Docker : An Introduction to LXC

Docker is an open source project, which packages applications and their dependencies in a virtual container that can run on any Linux server. Docker has immense possibilities as it facilitates the running of several OS's on the same server.


Technology is changing faster than styles in than fashion world, and there are many new entrants specific to the open source, cloud, virtualisation, and DevOps technologies. Docker is one of them. The aim of this article is to give you a clear idea of Docker, its architecture and its functions, before getting started with it. 
Docker is a new open source tool based on Linux container technology(LXC), designed to change how you think about workload/application deployments. It helps you to easily create light-weight, self-sufficient, portable application containers that can be shared, modified and easily deployed to different infrastructure such as cloud/compute servers or bare metal servers. The Idea is to provide a comprehensive abstraction layer that allows developers to 'containerise' or 'package' any application  and have it run on any infrastructure.
Docker is based on container virtualisation and it is not new. There is no better tool than Docker to help manage kernel level technologies such as LXC, cgroups and a copy-on-write filesystems. It helps us manage the complicated kernel layer technologies through tools and APIs.

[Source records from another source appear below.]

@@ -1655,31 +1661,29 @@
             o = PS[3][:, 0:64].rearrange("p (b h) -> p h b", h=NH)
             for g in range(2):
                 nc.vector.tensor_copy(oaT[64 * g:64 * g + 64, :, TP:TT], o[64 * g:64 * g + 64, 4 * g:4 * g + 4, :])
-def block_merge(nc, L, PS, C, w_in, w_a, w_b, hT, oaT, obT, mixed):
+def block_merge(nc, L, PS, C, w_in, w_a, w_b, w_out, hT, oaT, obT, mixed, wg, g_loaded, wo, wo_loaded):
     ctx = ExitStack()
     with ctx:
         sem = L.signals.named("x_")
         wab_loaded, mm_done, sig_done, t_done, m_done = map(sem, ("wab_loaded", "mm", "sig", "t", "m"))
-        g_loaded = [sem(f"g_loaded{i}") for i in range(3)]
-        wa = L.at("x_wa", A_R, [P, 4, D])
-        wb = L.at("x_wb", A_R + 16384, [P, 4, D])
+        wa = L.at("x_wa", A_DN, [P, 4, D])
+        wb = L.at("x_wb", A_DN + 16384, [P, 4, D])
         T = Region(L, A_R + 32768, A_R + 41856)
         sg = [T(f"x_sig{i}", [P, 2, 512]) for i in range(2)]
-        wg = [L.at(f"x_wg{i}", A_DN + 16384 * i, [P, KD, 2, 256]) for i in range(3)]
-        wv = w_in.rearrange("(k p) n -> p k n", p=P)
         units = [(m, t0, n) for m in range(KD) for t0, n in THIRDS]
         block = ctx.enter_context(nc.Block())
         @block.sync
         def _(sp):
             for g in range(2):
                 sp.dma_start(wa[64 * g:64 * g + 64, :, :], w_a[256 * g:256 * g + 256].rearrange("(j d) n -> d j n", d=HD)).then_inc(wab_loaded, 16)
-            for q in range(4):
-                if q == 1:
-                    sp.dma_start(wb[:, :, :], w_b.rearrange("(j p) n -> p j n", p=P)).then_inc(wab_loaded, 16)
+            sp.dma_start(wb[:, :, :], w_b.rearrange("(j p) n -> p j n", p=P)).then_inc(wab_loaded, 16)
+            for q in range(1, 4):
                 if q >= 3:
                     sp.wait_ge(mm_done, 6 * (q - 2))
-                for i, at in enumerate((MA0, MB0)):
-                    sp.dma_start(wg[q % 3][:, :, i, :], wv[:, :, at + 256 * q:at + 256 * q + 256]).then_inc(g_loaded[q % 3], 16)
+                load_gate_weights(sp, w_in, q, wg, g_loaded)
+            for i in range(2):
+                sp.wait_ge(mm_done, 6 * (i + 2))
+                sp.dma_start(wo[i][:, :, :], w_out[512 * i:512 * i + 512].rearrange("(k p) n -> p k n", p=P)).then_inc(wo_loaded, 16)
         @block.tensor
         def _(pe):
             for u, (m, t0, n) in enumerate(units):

What is LXC (Linux Container) ? 

LXC is an OS level virtualisation method for running multiple isolated Linux operating systems or containers on a single host. LXC does this by using kernel level name space, which helps to isolate containers from the host. Now question might be arise about security. If I am logged in to my container as the root user, I can hack my base OS; so it is not secured? This is not the case because the user namespace separates the users of the containers and the host, ensuring that the container root user does not have the root privilege to log in to the host OS. Likewise, there are the process name space and the network name space, which ensure that the display and management of the processes run in the containers but not on the host and the network container, which has its own network device and IP addresses.

Cgroups

Cgroups, also known as control groups, help to implement resource accounting and limiting. They help to limit resource utilisation or consumption by a container such as memory, the CPU and Disk I/O, and also provide metrics around resources consumption on various processes within container.

Copy-on-write filesystem

Docker leverages a copy-on-filesystems (currently AUFS, but other filesystems are being investigated). This allows Docker to spawn containers (to put it simply--instead of having to make full copies, it basically uses 'pointers' back to existing files).

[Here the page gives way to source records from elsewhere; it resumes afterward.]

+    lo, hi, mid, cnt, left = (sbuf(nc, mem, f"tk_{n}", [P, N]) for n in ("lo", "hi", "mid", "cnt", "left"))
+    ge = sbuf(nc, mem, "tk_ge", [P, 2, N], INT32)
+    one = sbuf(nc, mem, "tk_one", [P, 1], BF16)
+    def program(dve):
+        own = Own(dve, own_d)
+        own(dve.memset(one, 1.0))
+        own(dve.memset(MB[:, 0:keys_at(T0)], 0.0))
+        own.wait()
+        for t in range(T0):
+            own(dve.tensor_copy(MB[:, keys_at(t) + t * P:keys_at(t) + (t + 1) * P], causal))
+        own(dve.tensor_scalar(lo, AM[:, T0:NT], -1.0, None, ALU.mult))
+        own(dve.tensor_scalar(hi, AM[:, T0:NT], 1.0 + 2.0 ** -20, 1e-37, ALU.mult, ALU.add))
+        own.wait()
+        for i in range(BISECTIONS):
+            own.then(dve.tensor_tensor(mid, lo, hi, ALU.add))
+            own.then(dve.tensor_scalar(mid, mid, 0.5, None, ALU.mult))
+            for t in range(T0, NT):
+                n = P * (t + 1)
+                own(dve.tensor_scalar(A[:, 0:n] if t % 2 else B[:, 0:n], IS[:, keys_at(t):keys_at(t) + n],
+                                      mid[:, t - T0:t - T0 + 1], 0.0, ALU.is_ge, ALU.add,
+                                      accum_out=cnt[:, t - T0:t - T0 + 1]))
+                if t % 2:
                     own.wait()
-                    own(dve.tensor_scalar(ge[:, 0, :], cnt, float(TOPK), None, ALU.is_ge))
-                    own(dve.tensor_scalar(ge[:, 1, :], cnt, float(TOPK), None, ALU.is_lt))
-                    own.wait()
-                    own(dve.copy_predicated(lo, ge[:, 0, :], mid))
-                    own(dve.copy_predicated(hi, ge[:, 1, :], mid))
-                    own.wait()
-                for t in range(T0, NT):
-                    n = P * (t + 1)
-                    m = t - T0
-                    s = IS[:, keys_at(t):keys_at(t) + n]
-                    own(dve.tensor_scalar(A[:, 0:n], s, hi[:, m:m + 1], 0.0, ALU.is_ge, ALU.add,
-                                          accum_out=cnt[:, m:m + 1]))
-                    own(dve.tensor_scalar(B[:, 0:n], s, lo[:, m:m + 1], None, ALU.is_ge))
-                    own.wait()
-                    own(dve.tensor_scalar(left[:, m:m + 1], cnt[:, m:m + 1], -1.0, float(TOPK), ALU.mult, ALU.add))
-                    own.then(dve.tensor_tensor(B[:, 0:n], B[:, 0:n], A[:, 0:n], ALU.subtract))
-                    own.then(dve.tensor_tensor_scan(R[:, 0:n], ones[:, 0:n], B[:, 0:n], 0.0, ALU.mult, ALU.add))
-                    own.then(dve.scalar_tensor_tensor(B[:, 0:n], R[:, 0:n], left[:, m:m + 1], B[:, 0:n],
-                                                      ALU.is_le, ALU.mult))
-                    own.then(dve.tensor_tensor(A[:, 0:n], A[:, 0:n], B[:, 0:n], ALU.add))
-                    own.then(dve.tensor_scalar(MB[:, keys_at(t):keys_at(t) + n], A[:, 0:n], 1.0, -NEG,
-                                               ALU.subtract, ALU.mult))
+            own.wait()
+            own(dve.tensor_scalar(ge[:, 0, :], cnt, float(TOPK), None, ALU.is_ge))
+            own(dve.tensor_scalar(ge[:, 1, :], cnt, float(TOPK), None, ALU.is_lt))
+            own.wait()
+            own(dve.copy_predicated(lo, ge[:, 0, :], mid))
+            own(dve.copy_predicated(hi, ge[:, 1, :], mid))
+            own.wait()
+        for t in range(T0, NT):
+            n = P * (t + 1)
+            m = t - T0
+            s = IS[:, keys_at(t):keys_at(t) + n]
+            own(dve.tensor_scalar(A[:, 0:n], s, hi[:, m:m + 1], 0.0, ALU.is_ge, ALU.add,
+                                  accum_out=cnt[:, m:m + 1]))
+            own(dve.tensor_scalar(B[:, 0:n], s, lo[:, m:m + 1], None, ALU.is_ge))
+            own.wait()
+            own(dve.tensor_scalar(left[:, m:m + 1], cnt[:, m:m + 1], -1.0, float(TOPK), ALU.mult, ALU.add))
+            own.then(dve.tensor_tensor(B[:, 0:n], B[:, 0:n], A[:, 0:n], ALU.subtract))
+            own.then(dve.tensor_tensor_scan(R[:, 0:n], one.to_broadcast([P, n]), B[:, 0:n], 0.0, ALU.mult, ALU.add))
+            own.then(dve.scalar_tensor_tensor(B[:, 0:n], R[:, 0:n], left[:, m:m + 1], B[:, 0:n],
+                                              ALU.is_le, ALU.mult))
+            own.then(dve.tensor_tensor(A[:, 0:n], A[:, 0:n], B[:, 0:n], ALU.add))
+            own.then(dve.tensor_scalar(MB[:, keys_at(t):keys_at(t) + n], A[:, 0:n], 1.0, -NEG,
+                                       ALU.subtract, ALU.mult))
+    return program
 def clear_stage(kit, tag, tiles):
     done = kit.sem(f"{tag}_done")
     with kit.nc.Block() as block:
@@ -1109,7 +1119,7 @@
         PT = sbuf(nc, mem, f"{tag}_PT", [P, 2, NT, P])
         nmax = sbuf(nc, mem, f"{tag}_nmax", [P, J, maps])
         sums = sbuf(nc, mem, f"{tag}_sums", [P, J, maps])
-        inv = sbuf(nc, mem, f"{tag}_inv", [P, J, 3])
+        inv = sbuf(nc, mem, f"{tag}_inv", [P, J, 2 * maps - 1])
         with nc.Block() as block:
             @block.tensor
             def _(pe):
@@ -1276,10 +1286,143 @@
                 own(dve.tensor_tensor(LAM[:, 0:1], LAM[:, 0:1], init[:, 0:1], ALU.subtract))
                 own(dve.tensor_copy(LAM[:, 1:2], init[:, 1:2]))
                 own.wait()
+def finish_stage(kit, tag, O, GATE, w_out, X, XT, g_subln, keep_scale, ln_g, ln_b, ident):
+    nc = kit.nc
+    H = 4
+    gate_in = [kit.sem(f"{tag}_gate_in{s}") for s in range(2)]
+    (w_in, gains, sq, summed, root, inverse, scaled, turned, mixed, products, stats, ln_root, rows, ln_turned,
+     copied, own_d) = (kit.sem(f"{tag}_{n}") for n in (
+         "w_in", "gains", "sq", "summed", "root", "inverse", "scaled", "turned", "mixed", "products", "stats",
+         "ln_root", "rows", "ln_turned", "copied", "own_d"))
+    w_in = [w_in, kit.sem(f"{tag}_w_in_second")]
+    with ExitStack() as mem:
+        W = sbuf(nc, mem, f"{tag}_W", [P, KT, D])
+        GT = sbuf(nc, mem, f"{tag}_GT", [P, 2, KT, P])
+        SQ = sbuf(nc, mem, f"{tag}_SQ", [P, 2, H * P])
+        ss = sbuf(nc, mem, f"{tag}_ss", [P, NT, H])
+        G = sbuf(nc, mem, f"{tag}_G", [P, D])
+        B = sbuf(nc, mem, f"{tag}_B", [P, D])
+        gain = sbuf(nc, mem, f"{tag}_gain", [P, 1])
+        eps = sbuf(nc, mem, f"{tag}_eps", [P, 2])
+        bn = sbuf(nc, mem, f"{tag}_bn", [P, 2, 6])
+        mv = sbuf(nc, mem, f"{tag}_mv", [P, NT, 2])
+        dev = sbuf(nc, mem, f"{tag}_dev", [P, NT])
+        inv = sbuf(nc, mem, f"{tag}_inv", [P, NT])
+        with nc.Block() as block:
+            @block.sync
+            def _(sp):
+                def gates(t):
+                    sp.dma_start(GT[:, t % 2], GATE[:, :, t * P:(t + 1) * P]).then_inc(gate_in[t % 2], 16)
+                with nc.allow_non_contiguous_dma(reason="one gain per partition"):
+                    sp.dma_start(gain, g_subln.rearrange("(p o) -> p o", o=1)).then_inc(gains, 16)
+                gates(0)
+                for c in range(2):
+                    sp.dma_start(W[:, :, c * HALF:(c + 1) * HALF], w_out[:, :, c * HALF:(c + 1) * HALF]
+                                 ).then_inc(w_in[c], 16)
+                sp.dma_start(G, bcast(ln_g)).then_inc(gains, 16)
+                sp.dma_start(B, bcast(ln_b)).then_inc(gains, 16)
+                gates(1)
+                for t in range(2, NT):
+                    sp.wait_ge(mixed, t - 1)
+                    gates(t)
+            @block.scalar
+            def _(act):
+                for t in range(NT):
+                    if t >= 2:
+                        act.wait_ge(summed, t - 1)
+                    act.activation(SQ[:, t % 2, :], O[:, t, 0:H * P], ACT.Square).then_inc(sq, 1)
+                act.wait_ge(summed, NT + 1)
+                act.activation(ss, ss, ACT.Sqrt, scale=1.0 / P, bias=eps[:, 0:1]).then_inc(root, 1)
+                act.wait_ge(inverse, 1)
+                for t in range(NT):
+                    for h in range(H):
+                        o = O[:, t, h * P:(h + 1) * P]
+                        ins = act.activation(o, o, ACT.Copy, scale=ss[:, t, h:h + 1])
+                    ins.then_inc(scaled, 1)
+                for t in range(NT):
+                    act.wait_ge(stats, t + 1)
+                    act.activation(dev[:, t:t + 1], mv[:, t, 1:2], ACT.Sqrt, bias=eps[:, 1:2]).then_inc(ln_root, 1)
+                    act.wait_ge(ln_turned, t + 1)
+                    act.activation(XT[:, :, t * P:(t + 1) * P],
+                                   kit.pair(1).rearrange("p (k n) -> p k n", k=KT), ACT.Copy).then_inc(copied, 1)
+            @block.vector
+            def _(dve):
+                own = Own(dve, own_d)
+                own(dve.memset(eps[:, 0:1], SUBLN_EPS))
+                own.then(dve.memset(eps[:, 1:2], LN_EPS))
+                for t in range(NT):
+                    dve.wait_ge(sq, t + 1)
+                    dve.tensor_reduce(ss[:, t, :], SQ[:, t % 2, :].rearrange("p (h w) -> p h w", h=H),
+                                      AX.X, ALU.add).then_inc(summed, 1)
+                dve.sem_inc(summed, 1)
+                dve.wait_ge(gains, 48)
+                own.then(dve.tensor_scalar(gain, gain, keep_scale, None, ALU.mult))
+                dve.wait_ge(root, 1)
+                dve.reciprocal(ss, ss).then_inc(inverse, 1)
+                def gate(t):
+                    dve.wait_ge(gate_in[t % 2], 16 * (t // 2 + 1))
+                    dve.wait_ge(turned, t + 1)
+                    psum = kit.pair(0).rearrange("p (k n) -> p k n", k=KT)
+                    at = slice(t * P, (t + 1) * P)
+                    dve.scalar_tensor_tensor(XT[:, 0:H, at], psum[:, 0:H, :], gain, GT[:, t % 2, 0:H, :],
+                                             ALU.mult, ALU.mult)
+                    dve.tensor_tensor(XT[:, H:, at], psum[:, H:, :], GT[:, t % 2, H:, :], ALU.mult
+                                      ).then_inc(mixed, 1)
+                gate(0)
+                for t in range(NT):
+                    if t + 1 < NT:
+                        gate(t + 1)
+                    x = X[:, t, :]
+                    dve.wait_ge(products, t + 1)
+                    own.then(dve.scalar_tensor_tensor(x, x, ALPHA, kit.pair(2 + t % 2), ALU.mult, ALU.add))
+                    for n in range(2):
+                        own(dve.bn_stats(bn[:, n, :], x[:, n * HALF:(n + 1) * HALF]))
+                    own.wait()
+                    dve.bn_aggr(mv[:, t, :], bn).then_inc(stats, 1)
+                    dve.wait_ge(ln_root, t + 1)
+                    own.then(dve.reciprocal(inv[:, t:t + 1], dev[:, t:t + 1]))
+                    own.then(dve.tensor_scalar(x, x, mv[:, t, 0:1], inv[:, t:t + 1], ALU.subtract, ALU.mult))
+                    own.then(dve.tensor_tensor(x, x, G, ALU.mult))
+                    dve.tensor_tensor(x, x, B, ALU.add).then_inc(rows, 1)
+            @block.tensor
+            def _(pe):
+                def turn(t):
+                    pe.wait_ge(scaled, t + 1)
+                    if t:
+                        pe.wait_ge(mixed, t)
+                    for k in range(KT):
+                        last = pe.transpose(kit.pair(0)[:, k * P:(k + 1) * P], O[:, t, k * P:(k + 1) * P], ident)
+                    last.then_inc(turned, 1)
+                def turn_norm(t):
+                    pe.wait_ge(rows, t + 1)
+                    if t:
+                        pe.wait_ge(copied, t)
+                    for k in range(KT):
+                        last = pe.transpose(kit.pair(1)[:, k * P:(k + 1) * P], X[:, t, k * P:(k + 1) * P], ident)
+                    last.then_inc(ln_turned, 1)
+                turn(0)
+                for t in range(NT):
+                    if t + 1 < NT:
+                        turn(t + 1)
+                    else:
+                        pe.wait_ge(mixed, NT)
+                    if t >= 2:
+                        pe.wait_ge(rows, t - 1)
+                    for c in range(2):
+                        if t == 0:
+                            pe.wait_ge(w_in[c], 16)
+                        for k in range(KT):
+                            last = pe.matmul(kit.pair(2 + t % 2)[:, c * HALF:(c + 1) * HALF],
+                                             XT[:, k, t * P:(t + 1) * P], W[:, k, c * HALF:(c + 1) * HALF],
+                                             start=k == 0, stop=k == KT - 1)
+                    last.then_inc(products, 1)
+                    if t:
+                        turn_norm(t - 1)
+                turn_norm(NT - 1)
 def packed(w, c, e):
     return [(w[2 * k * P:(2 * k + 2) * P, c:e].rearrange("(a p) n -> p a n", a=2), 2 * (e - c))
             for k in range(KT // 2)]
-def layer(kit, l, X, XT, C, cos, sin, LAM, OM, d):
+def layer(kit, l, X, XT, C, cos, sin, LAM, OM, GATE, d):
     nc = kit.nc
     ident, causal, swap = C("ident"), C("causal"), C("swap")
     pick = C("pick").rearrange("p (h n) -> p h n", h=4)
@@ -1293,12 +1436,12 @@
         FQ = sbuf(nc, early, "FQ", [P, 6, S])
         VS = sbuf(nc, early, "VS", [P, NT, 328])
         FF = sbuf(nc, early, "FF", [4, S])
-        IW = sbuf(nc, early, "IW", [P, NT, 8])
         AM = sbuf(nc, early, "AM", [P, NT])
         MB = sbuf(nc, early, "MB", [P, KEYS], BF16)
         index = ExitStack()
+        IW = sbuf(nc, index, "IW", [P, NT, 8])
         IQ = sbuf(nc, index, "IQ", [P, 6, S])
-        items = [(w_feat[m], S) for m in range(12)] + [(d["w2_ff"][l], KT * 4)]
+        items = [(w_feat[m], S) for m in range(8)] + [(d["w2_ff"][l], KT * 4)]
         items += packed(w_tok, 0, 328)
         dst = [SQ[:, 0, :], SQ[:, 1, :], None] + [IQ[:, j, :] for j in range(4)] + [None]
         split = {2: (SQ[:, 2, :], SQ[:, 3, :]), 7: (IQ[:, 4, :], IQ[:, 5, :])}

Containerisation vs virtualisation

What is the rationale behind the container-based approach or how is it different from virtualisation ?
Containers virtualise at the OS level, whereas both Type-1 and Type-2 hypervisor-based solutions virtulise at the hardware level. Both virtualisation and containerisation are a kind of virtualisation; in the case of VMs, a hypervisor (both for Type-1 and Type-2) slices the hardware, but containers make available protected portions of the OS. They effectively virtualise the OS. If you run multiple containers on the same host, no container will come to know that it is sharing the same resources because each container has its own abstraction. LXC takes the help of name spaces to provide the isolated regions known as containers. Each containers runs in its own allocated name space and does not have access outside of it. Technologies such as cgroups, union filesystems and container formats are also used for different purposes throughout the containerisation.


Linux containers

Unlike virtual machines, with the help of LXC you can share multiple containers from a single sources disk OS image. LXC is very lighweight, has a faster start-up and needs less resources.